- _Data shown_:
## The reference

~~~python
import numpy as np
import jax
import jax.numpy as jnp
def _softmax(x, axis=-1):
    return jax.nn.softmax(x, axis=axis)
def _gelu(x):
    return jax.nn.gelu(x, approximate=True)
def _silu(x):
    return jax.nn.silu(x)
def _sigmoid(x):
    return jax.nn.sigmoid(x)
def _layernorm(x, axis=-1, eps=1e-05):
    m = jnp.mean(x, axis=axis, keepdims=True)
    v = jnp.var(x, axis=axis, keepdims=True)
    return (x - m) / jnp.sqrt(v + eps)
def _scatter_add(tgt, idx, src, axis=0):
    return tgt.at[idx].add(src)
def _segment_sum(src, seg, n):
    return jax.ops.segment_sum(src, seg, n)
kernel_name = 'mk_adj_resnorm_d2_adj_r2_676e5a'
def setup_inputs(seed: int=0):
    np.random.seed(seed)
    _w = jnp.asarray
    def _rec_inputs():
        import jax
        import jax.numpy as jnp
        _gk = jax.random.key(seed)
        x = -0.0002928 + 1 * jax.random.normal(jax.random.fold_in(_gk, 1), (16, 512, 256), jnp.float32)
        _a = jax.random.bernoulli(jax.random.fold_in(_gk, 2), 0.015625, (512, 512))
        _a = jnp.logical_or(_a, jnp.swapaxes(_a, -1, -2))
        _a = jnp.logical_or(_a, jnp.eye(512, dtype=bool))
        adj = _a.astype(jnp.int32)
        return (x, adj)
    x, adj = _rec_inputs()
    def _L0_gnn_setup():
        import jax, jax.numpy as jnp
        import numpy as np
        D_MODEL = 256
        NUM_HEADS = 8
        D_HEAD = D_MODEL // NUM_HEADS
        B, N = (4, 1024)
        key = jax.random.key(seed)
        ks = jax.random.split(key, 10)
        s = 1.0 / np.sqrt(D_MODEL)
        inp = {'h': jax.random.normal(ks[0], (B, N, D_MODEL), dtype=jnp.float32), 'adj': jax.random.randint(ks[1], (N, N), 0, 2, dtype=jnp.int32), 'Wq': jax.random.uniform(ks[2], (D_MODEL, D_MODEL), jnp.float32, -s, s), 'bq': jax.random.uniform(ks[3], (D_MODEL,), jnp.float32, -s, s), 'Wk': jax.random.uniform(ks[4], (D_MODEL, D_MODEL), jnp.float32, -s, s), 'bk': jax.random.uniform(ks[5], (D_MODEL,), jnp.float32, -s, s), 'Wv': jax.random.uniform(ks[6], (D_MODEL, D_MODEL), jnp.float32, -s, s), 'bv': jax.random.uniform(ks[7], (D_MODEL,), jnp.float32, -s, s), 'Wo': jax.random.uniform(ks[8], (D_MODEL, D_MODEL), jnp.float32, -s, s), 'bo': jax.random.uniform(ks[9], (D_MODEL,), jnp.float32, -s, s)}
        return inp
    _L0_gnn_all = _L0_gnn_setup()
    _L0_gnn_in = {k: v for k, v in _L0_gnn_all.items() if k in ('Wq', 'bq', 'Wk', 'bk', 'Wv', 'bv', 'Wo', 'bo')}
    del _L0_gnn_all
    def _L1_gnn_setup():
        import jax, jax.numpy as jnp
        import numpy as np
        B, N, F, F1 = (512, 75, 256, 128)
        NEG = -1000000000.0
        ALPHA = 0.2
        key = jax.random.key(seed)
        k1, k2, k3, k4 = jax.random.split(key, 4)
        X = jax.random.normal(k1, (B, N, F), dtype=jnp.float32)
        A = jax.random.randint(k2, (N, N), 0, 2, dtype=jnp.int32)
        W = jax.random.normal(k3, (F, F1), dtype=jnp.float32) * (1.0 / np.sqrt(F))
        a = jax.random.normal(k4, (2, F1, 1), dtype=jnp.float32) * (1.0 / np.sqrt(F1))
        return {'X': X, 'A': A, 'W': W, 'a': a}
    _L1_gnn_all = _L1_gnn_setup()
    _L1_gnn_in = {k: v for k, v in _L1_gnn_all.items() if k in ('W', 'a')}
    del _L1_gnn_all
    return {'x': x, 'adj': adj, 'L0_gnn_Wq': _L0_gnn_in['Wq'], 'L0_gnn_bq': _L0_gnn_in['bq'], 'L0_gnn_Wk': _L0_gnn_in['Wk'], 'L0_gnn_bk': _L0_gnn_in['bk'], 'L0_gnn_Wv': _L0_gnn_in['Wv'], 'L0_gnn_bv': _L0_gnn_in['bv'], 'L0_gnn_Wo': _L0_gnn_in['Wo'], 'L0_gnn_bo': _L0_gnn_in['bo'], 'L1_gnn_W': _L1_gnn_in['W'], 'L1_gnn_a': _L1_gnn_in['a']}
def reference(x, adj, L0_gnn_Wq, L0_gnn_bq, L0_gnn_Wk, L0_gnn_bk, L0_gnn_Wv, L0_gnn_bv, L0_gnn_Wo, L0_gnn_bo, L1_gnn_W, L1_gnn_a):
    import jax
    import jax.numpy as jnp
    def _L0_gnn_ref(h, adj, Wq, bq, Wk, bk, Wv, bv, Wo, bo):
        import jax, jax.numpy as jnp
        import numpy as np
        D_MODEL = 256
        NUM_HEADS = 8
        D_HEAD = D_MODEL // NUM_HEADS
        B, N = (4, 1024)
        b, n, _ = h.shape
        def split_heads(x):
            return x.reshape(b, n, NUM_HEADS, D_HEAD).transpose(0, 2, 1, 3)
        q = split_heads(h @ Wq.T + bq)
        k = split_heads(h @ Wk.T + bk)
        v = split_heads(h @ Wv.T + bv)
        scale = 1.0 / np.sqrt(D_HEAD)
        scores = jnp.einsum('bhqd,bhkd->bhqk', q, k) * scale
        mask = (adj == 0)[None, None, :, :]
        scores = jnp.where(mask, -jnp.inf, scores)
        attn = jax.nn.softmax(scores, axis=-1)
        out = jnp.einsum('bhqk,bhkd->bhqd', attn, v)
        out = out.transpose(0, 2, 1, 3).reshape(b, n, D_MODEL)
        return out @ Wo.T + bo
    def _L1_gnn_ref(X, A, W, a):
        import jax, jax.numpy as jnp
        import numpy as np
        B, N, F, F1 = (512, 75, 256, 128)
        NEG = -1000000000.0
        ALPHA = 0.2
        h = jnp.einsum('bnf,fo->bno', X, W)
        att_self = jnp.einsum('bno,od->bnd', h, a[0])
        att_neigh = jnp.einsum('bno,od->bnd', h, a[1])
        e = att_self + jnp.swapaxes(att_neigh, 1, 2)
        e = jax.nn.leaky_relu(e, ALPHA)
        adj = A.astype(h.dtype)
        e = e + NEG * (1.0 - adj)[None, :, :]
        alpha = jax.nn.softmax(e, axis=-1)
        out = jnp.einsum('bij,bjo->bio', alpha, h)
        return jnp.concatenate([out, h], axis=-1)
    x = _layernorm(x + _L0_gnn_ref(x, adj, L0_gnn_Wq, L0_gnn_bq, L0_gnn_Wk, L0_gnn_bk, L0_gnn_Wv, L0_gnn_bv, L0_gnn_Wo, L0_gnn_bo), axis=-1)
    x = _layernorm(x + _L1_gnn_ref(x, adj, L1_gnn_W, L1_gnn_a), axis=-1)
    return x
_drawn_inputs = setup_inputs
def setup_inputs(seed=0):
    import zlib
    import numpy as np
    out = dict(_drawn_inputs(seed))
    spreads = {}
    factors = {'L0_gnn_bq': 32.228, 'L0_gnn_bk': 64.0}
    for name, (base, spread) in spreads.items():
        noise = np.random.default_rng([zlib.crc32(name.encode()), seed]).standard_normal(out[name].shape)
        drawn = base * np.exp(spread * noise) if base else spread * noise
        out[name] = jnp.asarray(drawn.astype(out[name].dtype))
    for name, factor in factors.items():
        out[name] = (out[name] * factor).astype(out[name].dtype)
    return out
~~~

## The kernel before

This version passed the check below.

- _What needs to be done_: Each line of the material above is to be retyped verbatim.

- _Result for this task_:
## The reference

~~~python
import numpy as np
import jax
import jax.numpy as jnp
def _softmax(x, axis=-1):
    return jax.nn.softmax(x, axis=axis)
def _gelu(x):
    return jax.nn.gelu(x, approximate=True)
def _silu(x):
    return jax.nn.silu(x)
def _sigmoid(x):
    return jax.nn.sigmoid(x)
def _layernorm(x, axis=-1, eps=1e-05):
    m = jnp.mean(x, axis=axis, keepdims=True)
    v = jnp.var(x, axis=axis, keepdims=True)
    return (x - m) / jnp.sqrt(v + eps)
def _scatter_add(tgt, idx, src, axis=0):
    return tgt.at[idx].add(src)
def _segment_sum(src, seg, n):
    return jax.ops.segment_sum(src, seg, n)
kernel_name = 'mk_adj_resnorm_d2_adj_r2_676e5a'
def setup_inputs(seed: int=0):
    np.random.seed(seed)
    _w = jnp.asarray
    def _rec_inputs():
        import jax
        import jax.numpy as jnp
        _gk = jax.random.key(seed)
        x = -0.0002928 + 1 * jax.random.normal(jax.random.fold_in(_gk, 1), (16, 512, 256), jnp.float32)
        _a = jax.random.bernoulli(jax.random.fold_in(_gk, 2), 0.015625, (512, 512))
        _a = jnp.logical_or(_a, jnp.swapaxes(_a, -1, -2))
        _a = jnp.logical_or(_a, jnp.eye(512, dtype=bool))
        adj = _a.astype(jnp.int32)
        return (x, adj)
    x, adj = _rec_inputs()
    def _L0_gnn_setup():
        import jax, jax.numpy as jnp
        import numpy as np
        D_MODEL = 256
        NUM_HEADS = 8
        D_HEAD = D_MODEL // NUM_HEADS
        B, N = (4, 1024)
        key = jax.random.key(seed)
        ks = jax.random.split(key, 10)
        s = 1.0 / np.sqrt(D_MODEL)
        inp = {'h': jax.random.normal(ks[0], (B, N, D_MODEL), dtype=jnp.float32), 'adj': jax.random.randint(ks[1], (N, N), 0, 2, dtype=jnp.int32), 'Wq': jax.random.uniform(ks[2], (D_MODEL, D_MODEL), jnp.float32, -s, s), 'bq': jax.random.uniform(ks[3], (D_MODEL,), jnp.float32, -s, s), 'Wk': jax.random.uniform(ks[4], (D_MODEL, D_MODEL), jnp.float32, -s, s), 'bk': jax.random.uniform(ks[5], (D_MODEL,), jnp.float32, -s, s), 'Wv': jax.random.uniform(ks[6], (D_MODEL, D_MODEL), jnp.float32, -s, s), 'bv': jax.random.uniform(ks[7], (D_MODEL,), jnp.float32, -s, s), 'Wo': jax.random.uniform(ks[8], (D_MODEL, D_MODEL), jnp.float32, -s, s), 'bo': jax.random.uniform(ks[9], (D_MODEL,), jnp.float32, -s, s)}
        return inp
    _L0_gnn_all = _L0_gnn_setup()
    _L0_gnn_in = {k: v for k, v in _L0_gnn_all.items() if k in ('Wq', 'bq', 'Wk', 'bk', 'Wv', 'bv', 'Wo', 'bo')}
    del _L0_gnn_all
    def _L1_gnn_setup():
        import jax, jax.numpy as jnp
        import numpy as np
        B, N, F, F1 = (512, 75, 256, 128)
        NEG = -1000000000.0
        ALPHA = 0.2
        key = jax.random.key(seed)
        k1, k2, k3, k4 = jax.random.split(key, 4)
        X = jax.random.normal(k1, (B, N, F), dtype=jnp.float32)
        A = jax.random.randint(k2, (N, N), 0, 2, dtype=jnp.int32)
        W = jax.random.normal(k3, (F, F1), dtype=jnp.float32) * (1.0 / np.sqrt(F))
        a = jax.random.normal(k4, (2, F1, 1), dtype=jnp.float32) * (1.0 / np.sqrt(F1))
        return {'X': X, 'A': A, 'W': W, 'a': a}
    _L1_gnn_all = _L1_gnn_setup()
    _L1_gnn_in = {k: v for k, v in _L1_gnn_all.items() if k in ('W', 'a')}
    del _L1_gnn_all
    return {'x': x, 'adj': adj, 'L0_gnn_Wq': _L0_gnn_in['Wq'], 'L0_gnn_bq': _L0_gnn_in['bq'], 'L0_gnn_Wk': _L0_gnn_in['Wk'], 'L0_gnn_bk': _L0_gnn_in['bk'], 'L0_gnn_Wv': _L0_gnn_in['Wv'], 'L0_gnn_bv': _L0_gnn_in['bv'], 'L0_gnn_Wo': _L0_gnn_in['Wo'], 'L0_gnn_bo': _L0_gnn_in['bo'], 'L1_gnn_W': _L1_gnn_in['W'], 'L1_gnn_a': _L1_gnn_in['a']}
def reference(x, adj, L0_gnn_Wq, L0_gnn_bq, L0_gnn_Wk, L0_gnn_bk, L0_gnn_Wv, L0_gnn_bv, L0_gnn_Wo, L0_gnn_bo, L1_gnn_W, L1_gnn_a):
    import jax
    import jax.numpy as jnp
    def _L0_gnn_ref(h, adj, Wq, bq, Wk, bk, Wv, bv, Wo, bo):
        import jax, jax.numpy as jnp
        import numpy as np
        D_MODEL = 256
        NUM_HEADS = 8
        D_HEAD = D_MODEL // NUM_HEADS
        B, N = (4, 1024)
        b, n, _ = h.shape
        def split_heads(x):
            return x.reshape(b, n, NUM_HEADS, D_HEAD).transpose(0, 2, 1, 3)
        q = split_heads(h @ Wq.T + bq)
        k = split_heads(h @ Wk.T + bk)
        v = split_heads(h @ Wv.T + bv)
        scale = 1.0 / np.sqrt(D_HEAD)
        scores = jnp.einsum('bhqd,bhkd->bhqk', q, k) * scale
        mask = (adj == 0)[None, None, :, :]
        scores = jnp.where(mask, -jnp.inf, scores)
        attn = jax.nn.softmax(scores, axis=-1)
        out = jnp.einsum('bhqk,bhkd->bhqd', attn, v)
        out = out.transpose(0, 2, 1, 3).reshape(b, n, D_MODEL)
        return out @ Wo.T + bo
    def _L1_gnn_ref(X, A, W, a):
        import jax, jax.numpy as jnp
        import numpy as np
        B, N, F, F1 = (512, 75, 256, 128)
        NEG = -1000000000.0
        ALPHA = 0.2
        h = jnp.einsum('bnf,fo->bno', X, W)
        att_self = jnp.einsum('bno,od->bnd', h, a[0])
        att_neigh = jnp.einsum('bno,od->bnd', h, a[1])
        e = att_self + jnp.swapaxes(att_neigh, 1, 2)
        e = jax.nn.leaky_relu(e, ALPHA)
        adj = A.astype(h.dtype)
        e = e + NEG * (1.0 - adj)[None, :, :]
        alpha = jax.nn.softmax(e, axis=-1)
        out = jnp.einsum('bij,bjo->bio', alpha, h)
        return jnp.concatenate([out, h], axis=-1)
    x = _layernorm(x + _L0_gnn_ref(x, adj, L0_gnn_Wq, L0_gnn_bq, L0_gnn_Wk, L0_gnn_bk, L0_gnn_Wv, L0_gnn_bv, L0_gnn_Wo, L0_gnn_bo), axis=-1)
    x = _layernorm(x + _L1_gnn_ref(x, adj, L1_gnn_W, L1_gnn_a), axis=-1)
    return x
_drawn_inputs = setup_inputs
def setup_inputs(seed=0):
    import zlib
    import numpy as np
    out = dict(_drawn_inputs(seed))
    spreads = {}
    factors = {'L0_gnn_bq': 32.228, 'L0_gnn_bk': 64.0}
    for name, (base, spread) in spreads.items():
        noise = np.random.default_rng([zlib.crc32(name.encode()), seed]).standard_normal(out[name].shape)
        drawn = base * np.exp(spread * noise) if base else spread * noise
        out[name] = jnp.asarray(drawn.astype(out[name].dtype))
    for name, factor in factors.items():
        out[name] = (out[name] * factor).astype(out[name].dtype)
    return out
~~~

## The kernel before

This version passed the check below.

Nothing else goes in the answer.